• [Problem to work on]:
Your answer should be the lines of the material that include the word "also".

--*--

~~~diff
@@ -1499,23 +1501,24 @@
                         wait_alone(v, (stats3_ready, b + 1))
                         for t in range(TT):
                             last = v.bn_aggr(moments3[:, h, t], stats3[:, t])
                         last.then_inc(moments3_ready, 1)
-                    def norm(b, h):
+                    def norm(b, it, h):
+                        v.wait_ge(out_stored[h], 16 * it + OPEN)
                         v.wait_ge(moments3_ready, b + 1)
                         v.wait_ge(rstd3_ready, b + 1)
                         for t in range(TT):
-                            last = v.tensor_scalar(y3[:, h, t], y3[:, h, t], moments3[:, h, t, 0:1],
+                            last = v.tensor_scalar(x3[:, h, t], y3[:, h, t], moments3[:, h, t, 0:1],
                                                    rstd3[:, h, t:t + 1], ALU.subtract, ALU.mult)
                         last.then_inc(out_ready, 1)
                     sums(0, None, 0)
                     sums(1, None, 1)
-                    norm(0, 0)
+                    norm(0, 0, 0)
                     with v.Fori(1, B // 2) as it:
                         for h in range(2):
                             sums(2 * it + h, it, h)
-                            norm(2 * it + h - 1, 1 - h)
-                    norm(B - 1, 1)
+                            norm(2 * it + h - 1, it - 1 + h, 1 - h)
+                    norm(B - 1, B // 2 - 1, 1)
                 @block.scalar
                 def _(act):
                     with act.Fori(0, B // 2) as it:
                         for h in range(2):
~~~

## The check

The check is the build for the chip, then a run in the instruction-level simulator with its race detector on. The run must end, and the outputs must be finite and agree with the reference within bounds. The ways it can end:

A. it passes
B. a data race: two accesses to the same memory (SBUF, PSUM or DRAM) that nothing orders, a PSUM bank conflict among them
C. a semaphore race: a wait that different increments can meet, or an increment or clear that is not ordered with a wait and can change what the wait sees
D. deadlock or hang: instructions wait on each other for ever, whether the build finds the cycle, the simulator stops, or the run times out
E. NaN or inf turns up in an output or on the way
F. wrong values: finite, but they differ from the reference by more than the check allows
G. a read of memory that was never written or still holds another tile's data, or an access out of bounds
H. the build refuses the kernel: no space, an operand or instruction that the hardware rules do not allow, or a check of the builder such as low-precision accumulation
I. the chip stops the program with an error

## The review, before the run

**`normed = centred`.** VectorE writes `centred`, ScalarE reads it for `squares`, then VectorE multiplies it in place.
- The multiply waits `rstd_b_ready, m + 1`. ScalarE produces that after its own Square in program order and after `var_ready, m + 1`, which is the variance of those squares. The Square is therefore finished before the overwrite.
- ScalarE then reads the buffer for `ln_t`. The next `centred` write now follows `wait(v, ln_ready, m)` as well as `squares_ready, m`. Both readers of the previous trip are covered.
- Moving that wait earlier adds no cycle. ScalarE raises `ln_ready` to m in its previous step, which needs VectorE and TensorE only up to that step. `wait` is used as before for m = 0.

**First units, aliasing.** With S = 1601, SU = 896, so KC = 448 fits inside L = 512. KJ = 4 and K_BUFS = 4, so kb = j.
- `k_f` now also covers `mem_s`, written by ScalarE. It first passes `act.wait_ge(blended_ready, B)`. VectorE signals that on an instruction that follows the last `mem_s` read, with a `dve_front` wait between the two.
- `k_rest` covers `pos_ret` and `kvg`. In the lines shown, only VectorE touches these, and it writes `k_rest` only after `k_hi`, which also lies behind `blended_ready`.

--*--

• [Task solution]:
- `k_f` now also covers `mem_s`, written by ScalarE. It first passes `act.wait_ge(blended_ready, B)`. VectorE signals that on an instruction that follows the last `mem_s` read, with a `dve_front` wait between the two.
- `k_rest` covers `pos_ret` and `kvg`. In the lines shown, only VectorE touches these, and it writes `k_rest` only after `k_hi`, which also lies behind `blended_ready`.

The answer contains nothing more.